» **GIVEN RECORDS**:
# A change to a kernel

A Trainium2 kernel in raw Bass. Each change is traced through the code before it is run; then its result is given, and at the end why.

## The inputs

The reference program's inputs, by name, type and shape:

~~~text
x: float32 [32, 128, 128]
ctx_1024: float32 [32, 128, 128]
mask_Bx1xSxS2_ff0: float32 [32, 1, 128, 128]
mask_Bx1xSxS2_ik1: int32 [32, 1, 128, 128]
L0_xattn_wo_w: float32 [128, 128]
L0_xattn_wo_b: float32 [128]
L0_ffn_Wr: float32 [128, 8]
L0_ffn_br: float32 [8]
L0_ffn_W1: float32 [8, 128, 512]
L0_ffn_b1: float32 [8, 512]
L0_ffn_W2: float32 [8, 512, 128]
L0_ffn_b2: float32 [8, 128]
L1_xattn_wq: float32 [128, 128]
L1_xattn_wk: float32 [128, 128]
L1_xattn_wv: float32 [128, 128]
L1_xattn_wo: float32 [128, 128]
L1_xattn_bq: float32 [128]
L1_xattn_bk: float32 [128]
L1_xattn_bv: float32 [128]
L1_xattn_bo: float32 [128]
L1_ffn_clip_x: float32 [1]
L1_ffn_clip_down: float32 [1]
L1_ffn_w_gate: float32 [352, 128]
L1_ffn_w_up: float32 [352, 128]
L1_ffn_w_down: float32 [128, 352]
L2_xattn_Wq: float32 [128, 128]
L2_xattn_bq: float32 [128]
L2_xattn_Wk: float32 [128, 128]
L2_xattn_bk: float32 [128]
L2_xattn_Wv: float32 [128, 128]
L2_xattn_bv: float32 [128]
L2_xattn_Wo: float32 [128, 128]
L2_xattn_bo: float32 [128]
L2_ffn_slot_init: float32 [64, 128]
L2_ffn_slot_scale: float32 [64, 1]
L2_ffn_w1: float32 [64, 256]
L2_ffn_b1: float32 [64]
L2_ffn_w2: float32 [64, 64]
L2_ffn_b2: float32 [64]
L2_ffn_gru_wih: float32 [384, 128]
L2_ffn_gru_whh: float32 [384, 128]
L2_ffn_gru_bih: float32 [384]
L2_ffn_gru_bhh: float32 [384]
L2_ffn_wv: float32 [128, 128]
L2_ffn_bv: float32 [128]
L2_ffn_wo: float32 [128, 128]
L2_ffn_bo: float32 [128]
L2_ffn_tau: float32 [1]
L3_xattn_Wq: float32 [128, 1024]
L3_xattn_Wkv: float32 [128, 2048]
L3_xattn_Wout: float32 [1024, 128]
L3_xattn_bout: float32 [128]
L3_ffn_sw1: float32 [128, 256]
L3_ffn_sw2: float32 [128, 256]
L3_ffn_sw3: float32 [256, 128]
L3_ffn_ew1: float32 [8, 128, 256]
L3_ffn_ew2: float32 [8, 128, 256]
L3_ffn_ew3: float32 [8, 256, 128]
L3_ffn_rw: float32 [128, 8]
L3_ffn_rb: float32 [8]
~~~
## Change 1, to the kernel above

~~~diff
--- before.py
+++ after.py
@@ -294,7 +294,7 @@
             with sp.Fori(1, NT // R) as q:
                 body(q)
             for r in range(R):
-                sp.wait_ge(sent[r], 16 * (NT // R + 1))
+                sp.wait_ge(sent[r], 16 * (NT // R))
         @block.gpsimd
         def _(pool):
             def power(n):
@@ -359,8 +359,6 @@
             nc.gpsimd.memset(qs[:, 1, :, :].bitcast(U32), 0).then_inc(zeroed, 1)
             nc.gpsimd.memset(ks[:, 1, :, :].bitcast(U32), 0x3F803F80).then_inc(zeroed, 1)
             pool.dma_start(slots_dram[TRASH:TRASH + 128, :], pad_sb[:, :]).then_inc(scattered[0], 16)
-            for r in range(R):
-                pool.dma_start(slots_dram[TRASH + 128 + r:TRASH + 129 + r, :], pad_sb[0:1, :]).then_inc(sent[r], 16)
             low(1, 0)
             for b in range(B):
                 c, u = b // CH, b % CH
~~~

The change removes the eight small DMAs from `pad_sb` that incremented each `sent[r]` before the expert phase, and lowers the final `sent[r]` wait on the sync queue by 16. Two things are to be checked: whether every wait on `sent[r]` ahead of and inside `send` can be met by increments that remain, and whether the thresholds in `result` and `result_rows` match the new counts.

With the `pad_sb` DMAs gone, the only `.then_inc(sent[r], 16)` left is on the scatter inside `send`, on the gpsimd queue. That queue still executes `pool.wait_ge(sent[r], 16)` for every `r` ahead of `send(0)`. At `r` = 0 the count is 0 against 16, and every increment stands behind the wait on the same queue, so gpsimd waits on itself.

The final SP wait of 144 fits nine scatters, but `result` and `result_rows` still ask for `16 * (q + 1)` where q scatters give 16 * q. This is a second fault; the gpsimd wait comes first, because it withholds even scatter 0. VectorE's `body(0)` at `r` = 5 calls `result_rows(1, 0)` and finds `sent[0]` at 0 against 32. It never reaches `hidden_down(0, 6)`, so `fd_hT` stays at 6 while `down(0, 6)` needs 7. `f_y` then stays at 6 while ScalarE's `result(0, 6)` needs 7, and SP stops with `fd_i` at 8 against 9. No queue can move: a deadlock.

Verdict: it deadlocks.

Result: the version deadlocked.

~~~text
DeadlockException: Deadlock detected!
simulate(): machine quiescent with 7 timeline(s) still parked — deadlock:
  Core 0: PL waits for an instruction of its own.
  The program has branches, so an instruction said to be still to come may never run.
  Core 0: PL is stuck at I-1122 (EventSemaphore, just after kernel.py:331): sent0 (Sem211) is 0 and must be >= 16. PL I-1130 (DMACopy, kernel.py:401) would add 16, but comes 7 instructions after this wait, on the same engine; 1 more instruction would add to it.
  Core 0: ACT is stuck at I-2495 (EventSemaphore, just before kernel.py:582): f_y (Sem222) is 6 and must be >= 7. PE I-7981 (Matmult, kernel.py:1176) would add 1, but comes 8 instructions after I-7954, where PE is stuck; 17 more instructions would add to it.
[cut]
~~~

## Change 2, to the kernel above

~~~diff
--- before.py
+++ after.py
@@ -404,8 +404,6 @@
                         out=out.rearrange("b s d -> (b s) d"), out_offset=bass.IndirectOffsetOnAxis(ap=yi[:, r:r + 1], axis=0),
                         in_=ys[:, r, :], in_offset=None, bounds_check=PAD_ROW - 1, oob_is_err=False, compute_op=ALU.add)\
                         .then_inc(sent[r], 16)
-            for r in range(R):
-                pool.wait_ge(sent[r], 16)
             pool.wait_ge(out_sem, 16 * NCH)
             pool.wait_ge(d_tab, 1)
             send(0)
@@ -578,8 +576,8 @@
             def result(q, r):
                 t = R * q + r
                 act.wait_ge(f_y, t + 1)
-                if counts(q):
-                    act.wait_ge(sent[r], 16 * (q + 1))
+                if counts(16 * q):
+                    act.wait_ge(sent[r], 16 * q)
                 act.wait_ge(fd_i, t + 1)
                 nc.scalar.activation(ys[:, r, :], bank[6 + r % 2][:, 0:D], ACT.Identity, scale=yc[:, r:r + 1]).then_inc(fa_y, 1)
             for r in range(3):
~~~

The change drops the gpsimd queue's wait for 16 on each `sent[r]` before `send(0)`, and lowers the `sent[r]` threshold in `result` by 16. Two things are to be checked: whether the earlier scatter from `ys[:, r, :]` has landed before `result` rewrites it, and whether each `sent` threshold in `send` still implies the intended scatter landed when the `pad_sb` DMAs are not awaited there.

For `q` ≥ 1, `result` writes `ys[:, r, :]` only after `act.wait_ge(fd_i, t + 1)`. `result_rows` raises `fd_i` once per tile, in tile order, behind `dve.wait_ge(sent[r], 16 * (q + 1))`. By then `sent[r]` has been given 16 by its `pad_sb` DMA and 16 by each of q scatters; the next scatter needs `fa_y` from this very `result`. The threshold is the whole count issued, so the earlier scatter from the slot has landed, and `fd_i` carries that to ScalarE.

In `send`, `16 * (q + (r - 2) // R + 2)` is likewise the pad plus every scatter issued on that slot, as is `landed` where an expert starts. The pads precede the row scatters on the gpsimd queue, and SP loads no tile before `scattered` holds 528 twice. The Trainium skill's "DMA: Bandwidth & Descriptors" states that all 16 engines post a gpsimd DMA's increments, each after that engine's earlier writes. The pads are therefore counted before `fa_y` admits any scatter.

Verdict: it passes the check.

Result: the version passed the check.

» **WHAT IS EXPECTED**: Although the records may continue, retype only the lines from the first one through the one containing "L2_xattn_Wo: float32 [128, 128]", exactly as they appear.

» **TASK RESULT**:
# A change to a kernel

A Trainium2 kernel in raw Bass. Each change is traced through the code before it is run; then its result is given, and at the end why.

## The inputs

The reference program's inputs, by name, type and shape:

~~~text
x: float32 [32, 128, 128]
ctx_1024: float32 [32, 128, 128]
mask_Bx1xSxS2_ff0: float32 [32, 1, 128, 128]
mask_Bx1xSxS2_ik1: int32 [32, 1, 128, 128]
L0_xattn_wo_w: float32 [128, 128]
L0_xattn_wo_b: float32 [128]
L0_ffn_Wr: float32 [128, 8]
L0_ffn_br: float32 [8]
L0_ffn_W1: float32 [8, 128, 512]
L0_ffn_b1: float32 [8, 512]
L0_ffn_W2: float32 [8, 512, 128]
L0_ffn_b2: float32 [8, 128]
L1_xattn_wq: float32 [128, 128]
L1_xattn_wk: float32 [128, 128]
L1_xattn_wv: float32 [128, 128]
L1_xattn_wo: float32 [128, 128]
L1_xattn_bq: float32 [128]
L1_xattn_bk: float32 [128]
L1_xattn_bv: float32 [128]
L1_xattn_bo: float32 [128]
L1_ffn_clip_x: float32 [1]
L1_ffn_clip_down: float32 [1]
L1_ffn_w_gate: float32 [352, 128]
L1_ffn_w_up: float32 [352, 128]
L1_ffn_w_down: float32 [128, 352]
L2_xattn_Wq: float32 [128, 128]
L2_xattn_bq: float32 [128]
L2_xattn_Wk: float32 [128, 128]
L2_xattn_bk: float32 [128]
L2_xattn_Wv: float32 [128, 128]
L2_xattn_bv: float32 [128]
L2_xattn_Wo: float32 [128, 128]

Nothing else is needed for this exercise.